Eric R. Kandel is shocked by the idea that powerful elixirs like the ones he is developing might rapidly trickle down to ambitious college kids. He shared the 2000 Nobel Prize in medicine for his research on the physiological basis of memory storage in neurons. He also founded Memory Pharmaceuticals.

"That's awful! Why should they be taking drugs? They should just study! I think this is absurd. What's so terrible about having a 3.9? The idea that character and functioning and intelligence is to be judged by a small difference on an exam -- that's absurd.

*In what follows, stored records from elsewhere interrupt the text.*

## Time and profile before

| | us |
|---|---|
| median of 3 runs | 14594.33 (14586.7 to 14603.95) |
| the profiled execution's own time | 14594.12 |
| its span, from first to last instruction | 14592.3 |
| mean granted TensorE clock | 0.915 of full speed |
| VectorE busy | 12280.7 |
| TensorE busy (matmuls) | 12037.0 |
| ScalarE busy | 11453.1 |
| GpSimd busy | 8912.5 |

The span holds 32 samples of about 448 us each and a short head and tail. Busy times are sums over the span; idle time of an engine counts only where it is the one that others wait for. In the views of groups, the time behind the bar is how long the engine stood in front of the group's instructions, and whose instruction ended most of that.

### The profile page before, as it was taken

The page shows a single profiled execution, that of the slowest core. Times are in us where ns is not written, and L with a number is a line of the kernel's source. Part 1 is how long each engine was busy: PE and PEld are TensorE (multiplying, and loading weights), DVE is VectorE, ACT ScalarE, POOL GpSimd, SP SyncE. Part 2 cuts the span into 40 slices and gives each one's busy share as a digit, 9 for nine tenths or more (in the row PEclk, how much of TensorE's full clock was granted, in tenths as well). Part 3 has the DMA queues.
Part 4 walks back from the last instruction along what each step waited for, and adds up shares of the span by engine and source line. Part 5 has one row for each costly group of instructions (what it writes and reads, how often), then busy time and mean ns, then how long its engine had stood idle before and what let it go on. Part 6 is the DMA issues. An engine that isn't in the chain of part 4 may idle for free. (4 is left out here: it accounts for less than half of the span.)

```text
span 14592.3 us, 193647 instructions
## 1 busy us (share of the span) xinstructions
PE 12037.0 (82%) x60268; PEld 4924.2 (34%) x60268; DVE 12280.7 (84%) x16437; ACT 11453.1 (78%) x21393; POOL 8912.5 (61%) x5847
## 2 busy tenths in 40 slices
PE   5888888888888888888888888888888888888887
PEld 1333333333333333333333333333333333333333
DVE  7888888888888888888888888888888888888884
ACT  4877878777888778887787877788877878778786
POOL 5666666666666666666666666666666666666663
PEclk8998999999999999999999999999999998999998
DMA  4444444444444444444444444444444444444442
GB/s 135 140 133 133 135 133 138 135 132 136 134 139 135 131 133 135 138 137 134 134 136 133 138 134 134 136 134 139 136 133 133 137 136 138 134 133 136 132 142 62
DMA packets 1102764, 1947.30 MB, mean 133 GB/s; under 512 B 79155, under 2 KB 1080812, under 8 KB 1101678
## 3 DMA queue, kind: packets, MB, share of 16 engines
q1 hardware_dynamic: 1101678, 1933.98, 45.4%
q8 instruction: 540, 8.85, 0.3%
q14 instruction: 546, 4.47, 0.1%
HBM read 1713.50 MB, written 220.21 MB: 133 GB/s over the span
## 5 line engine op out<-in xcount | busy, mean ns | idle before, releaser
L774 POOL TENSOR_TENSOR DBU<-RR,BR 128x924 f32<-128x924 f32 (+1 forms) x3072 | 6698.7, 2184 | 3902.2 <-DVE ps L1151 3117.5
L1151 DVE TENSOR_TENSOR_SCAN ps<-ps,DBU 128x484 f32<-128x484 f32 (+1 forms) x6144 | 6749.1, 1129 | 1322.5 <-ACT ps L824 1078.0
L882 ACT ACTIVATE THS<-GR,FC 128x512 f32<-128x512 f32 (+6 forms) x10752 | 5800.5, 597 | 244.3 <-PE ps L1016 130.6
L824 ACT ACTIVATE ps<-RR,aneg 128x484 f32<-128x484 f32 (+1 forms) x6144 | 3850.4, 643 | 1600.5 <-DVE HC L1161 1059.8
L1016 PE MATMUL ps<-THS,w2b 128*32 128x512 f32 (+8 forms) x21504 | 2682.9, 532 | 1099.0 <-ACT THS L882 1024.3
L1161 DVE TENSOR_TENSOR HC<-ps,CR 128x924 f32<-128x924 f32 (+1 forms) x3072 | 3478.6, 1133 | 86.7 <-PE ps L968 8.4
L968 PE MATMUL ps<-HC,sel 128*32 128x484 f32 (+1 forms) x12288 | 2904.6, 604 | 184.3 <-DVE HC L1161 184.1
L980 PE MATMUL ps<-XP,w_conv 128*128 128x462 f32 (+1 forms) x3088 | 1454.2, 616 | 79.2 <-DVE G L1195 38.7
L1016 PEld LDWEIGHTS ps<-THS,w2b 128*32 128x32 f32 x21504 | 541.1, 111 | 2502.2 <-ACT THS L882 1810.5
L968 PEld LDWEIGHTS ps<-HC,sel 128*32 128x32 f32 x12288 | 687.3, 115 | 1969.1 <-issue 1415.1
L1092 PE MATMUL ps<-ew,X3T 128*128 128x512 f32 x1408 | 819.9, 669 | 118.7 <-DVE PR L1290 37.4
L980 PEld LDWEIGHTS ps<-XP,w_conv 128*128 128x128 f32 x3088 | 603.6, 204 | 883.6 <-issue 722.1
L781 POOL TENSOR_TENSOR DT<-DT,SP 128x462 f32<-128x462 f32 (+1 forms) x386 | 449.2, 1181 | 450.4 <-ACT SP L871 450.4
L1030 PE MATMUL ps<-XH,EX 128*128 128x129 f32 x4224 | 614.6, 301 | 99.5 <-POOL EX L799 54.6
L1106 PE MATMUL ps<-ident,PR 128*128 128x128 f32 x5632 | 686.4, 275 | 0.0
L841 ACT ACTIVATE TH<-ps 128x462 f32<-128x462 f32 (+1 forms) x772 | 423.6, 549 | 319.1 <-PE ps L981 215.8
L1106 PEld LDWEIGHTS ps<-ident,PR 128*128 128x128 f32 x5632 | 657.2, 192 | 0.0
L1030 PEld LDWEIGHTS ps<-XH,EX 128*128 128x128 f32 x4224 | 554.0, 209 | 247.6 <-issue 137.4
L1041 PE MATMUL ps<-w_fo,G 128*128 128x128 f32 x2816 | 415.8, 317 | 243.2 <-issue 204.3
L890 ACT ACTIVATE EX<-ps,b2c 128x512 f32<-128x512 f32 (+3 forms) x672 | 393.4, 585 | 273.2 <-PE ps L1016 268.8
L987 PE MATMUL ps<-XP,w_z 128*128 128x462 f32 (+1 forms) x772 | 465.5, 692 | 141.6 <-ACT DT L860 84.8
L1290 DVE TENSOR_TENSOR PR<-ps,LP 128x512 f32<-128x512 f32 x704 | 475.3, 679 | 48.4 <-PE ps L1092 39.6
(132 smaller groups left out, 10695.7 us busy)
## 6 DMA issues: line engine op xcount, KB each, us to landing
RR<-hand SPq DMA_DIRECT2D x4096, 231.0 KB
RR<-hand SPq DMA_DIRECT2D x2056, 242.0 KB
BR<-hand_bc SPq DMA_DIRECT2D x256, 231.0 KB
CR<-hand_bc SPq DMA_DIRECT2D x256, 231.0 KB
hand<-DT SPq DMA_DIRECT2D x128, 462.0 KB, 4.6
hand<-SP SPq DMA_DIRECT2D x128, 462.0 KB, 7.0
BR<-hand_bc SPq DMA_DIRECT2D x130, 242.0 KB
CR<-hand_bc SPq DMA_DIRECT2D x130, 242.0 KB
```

This is just like Barry Bonds and steroids. Exactly what you want to discourage. These kids are very sensitive. Their brains are still developing. Who knows what might happen. I went to Harvard. I like Harvard. It ain't worth it."

The mind amplifiers he's working on, he insists, could have major effects on lots of needy people -- those with mental retardation or Down syndrome, or those with memory loss from depression or Alzheimer's or cancer chemotherapy or schizophrenia. "There are lots of populations out there that really, really need help," he says.

Kandel is hugely enthusiastic about taking a memory that has slipped and bringing it back up to reasonable. His compounds are terrific in aging mice, he says.

But ambitious college kids?

Why take the risk?

In normal mice, he says, his stuff improves memory -- only by 20 percent to 50 percent.